Required action:
Find all the lines in the entries below that hold the word "made" and copy them.

Data excerpts:

================================

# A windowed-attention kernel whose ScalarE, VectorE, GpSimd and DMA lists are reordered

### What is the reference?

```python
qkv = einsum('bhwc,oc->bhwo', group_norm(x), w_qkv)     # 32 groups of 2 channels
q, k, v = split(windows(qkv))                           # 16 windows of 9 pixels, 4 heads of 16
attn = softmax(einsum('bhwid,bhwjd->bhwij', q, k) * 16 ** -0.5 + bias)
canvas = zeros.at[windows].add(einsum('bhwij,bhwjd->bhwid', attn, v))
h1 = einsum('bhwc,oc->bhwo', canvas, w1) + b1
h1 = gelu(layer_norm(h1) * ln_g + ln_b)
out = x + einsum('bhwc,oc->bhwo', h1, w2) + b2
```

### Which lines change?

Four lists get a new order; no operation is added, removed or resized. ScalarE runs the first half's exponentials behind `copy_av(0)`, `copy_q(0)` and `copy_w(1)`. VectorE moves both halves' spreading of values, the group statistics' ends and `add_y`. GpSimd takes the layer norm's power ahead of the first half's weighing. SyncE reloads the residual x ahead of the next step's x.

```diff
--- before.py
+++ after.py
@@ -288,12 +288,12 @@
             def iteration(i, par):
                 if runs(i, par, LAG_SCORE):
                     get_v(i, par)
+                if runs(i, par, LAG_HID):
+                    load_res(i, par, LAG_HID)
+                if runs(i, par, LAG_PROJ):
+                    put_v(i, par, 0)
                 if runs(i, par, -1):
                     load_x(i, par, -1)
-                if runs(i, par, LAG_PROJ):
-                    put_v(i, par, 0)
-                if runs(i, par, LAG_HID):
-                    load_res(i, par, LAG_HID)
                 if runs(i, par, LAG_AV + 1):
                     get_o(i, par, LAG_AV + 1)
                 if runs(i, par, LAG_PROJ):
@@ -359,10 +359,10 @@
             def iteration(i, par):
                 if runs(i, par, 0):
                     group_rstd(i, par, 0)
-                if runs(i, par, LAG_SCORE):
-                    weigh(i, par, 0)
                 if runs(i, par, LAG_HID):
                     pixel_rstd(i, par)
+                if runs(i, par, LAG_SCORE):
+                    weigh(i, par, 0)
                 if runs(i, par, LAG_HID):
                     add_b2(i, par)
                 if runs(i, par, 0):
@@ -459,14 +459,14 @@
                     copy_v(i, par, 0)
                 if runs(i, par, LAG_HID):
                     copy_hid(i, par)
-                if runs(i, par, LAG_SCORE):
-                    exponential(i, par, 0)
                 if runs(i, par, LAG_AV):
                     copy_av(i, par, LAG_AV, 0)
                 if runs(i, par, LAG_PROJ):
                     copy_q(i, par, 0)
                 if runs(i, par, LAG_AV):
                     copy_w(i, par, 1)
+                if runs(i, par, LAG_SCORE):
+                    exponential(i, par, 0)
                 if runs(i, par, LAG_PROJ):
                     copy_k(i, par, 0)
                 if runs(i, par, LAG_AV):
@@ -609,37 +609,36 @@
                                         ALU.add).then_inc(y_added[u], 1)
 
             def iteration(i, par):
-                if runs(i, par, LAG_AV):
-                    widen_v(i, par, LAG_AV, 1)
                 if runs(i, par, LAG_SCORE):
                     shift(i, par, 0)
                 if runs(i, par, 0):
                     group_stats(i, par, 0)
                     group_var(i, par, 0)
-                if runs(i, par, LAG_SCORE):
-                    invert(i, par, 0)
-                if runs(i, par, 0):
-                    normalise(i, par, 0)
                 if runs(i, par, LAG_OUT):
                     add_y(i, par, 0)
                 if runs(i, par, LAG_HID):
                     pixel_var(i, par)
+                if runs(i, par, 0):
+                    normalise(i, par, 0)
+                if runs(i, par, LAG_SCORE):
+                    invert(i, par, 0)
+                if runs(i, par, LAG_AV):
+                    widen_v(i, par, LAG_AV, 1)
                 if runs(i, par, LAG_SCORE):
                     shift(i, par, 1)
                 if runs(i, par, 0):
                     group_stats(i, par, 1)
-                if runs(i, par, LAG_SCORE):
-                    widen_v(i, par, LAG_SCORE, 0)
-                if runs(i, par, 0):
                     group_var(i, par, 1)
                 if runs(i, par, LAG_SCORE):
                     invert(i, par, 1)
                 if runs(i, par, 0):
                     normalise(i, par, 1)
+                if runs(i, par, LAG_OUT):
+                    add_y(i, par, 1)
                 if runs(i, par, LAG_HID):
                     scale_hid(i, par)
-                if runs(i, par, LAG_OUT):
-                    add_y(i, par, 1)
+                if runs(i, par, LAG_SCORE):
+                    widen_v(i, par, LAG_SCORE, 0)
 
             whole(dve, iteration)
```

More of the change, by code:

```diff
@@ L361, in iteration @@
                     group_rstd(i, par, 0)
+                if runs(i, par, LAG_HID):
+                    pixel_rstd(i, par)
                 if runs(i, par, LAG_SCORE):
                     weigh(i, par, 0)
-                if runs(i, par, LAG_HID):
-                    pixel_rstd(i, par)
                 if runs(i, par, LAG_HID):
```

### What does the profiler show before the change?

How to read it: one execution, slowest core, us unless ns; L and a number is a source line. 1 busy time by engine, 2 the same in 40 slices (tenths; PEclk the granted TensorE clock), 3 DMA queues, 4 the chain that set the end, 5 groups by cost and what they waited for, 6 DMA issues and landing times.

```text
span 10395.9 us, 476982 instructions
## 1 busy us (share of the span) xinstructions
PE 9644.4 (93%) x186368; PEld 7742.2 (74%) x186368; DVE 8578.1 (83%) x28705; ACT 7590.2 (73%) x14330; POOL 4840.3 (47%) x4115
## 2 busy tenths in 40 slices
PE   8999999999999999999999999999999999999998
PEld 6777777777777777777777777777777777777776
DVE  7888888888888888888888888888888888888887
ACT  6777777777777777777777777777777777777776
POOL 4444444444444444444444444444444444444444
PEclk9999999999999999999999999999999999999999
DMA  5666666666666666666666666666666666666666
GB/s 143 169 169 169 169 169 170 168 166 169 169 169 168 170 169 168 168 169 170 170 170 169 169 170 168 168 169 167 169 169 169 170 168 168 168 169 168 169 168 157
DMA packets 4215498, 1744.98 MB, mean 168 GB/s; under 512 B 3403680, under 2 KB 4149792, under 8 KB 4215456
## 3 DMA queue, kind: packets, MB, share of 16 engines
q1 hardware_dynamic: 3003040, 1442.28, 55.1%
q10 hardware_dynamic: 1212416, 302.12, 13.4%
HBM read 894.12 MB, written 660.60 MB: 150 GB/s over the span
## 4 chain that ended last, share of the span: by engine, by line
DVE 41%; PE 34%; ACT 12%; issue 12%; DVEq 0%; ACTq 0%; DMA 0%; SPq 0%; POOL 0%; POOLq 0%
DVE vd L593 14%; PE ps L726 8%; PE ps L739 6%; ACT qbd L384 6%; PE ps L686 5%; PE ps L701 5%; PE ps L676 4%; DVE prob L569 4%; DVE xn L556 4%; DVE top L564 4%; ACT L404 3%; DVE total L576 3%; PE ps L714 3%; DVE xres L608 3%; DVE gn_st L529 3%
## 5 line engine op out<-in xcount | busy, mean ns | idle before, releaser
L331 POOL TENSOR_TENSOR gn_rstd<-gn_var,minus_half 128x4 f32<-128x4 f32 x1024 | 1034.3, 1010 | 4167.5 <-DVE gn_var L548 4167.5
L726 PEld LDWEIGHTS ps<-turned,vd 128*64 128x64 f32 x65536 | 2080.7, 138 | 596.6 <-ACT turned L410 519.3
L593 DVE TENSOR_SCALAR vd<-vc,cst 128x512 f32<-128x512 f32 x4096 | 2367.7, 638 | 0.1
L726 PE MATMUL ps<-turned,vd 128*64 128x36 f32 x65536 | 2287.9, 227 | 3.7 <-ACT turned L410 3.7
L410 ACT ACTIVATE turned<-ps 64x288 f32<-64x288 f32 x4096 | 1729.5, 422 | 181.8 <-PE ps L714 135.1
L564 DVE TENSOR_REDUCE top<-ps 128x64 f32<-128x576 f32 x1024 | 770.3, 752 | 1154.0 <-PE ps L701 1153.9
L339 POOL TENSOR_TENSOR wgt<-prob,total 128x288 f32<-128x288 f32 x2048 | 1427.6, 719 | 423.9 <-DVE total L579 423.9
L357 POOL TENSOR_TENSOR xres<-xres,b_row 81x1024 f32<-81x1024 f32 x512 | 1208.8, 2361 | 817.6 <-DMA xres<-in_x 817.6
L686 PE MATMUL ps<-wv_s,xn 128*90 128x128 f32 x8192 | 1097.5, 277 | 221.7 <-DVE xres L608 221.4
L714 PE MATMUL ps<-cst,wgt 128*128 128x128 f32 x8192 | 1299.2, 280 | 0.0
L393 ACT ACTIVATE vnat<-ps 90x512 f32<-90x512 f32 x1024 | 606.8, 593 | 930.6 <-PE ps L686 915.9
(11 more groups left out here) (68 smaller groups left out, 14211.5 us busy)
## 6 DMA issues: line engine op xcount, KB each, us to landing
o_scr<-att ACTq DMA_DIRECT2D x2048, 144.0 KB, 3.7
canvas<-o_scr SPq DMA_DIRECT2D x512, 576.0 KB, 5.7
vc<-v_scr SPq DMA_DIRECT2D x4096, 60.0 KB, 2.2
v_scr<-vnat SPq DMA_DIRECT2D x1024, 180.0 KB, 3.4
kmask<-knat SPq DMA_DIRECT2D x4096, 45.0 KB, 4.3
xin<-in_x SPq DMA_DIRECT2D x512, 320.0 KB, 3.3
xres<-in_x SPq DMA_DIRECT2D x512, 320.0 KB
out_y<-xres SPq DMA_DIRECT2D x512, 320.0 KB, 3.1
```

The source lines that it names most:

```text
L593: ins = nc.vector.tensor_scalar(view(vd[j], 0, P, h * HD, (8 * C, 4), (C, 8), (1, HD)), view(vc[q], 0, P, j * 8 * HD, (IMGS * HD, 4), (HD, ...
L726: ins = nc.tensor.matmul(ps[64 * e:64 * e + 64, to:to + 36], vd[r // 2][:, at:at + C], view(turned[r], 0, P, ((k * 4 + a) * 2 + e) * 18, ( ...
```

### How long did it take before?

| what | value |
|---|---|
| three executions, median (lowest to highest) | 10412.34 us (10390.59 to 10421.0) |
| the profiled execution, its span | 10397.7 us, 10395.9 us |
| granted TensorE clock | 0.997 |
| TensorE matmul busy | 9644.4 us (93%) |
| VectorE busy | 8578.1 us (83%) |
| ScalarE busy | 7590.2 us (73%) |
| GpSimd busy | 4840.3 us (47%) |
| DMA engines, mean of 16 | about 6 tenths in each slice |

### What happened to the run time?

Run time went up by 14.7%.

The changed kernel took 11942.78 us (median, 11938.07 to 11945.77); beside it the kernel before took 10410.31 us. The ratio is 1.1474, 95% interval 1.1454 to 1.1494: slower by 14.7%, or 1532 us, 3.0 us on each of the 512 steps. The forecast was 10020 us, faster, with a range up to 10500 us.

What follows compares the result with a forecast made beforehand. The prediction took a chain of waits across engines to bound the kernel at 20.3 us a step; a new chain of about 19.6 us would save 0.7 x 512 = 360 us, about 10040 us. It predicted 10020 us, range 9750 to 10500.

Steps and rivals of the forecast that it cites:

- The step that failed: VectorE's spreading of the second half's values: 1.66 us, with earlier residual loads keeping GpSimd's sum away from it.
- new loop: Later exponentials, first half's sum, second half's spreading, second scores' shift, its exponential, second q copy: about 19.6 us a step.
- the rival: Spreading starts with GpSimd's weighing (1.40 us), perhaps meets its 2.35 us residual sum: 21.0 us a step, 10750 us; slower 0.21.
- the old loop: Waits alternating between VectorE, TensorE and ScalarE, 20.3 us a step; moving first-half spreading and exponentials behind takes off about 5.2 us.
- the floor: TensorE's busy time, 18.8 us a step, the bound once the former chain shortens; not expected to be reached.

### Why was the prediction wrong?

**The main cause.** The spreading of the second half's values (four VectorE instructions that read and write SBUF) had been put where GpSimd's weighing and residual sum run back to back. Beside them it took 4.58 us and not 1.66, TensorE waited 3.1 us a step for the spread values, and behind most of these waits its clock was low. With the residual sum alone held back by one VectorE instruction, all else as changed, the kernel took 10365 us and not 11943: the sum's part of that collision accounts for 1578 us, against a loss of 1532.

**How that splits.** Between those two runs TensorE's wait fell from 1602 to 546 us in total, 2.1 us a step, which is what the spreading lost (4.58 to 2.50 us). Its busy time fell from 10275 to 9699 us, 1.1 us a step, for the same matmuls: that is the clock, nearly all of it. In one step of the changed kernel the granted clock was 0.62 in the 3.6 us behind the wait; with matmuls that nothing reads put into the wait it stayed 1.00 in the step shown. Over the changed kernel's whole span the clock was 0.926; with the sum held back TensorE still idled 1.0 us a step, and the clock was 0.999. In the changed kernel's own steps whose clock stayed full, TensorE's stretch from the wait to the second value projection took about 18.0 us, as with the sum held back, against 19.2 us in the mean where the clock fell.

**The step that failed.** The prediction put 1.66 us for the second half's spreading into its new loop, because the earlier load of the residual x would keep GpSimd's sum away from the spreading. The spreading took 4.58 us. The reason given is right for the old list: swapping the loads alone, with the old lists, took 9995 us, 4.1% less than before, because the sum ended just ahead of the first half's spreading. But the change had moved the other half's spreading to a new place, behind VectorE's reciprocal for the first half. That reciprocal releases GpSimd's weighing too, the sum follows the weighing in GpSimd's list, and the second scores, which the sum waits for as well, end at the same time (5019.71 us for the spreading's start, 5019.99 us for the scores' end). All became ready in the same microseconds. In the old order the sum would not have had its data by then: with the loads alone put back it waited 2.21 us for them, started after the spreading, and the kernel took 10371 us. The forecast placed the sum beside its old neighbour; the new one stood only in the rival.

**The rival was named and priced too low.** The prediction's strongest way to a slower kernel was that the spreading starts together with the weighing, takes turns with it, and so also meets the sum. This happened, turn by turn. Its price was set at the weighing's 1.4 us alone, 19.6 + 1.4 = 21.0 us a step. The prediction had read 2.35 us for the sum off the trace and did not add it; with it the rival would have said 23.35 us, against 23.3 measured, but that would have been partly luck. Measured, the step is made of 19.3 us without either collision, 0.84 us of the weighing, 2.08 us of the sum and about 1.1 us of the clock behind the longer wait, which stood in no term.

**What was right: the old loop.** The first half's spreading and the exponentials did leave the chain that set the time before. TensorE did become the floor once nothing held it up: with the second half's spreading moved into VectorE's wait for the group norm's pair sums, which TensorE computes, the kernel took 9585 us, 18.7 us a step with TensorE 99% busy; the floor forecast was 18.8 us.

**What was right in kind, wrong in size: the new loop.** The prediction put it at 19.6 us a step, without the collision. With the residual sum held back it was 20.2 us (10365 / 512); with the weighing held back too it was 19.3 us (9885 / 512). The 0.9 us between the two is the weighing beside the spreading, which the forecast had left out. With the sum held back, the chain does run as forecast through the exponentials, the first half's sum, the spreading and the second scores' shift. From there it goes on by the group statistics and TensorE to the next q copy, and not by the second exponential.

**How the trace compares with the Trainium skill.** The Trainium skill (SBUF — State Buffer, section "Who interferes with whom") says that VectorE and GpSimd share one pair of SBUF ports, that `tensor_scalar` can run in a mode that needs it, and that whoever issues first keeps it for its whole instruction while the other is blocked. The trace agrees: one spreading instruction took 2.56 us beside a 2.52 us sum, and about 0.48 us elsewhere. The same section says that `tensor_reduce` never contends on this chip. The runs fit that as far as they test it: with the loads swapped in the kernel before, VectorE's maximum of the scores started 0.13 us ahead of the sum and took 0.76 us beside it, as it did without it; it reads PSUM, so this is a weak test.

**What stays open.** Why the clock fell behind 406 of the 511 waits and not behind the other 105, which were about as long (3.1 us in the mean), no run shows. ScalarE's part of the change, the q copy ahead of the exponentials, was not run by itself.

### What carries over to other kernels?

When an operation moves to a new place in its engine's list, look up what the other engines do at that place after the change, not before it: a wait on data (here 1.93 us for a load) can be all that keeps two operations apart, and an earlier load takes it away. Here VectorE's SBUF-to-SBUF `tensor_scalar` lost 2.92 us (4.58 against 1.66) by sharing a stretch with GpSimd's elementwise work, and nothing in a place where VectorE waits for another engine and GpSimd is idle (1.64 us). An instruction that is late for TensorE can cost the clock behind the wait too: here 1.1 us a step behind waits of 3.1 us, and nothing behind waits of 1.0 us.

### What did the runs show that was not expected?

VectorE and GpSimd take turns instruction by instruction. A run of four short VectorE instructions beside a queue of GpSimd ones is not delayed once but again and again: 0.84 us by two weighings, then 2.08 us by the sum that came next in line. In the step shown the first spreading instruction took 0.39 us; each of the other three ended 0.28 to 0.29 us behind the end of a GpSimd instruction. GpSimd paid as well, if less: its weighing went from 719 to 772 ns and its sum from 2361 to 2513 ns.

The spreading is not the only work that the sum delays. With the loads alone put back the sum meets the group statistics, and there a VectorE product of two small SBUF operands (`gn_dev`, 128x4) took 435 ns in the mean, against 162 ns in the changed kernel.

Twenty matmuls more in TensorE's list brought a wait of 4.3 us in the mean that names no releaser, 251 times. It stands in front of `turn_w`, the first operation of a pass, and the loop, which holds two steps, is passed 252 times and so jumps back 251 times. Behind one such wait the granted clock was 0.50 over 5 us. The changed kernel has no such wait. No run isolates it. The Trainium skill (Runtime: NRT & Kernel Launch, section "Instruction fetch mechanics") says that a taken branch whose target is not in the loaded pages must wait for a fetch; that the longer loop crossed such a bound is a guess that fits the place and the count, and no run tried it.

================================

Solution to this exercise:
What follows compares the result with a forecast made beforehand. The prediction took a chain of waits across engines to bound the kernel at 20.3 us a step; a new chain of about 19.6 us would save 0.7 x 512 = 360 us, about 10040 us. It predicted 10020 us, range 9750 to 10500.
**The rival was named and priced too low.** The prediction's strongest way to a slower kernel was that the spreading starts together with the weighing, takes turns with it, and so also meets the sum. This happened, turn by turn. Its price was set at the weighing's 1.4 us alone, 19.6 + 1.4 = 21.0 us a step. The prediction had read 2.35 us for the sum off the trace and did not add it; with it the rival would have said 23.35 us, against 23.3 measured, but that would have been partly luck. Measured, the step is made of 19.3 us without either collision, 0.84 us of the weighing, 2.08 us of the sum and about 1.1 us of the clock behind the longer wait, which stood in no term.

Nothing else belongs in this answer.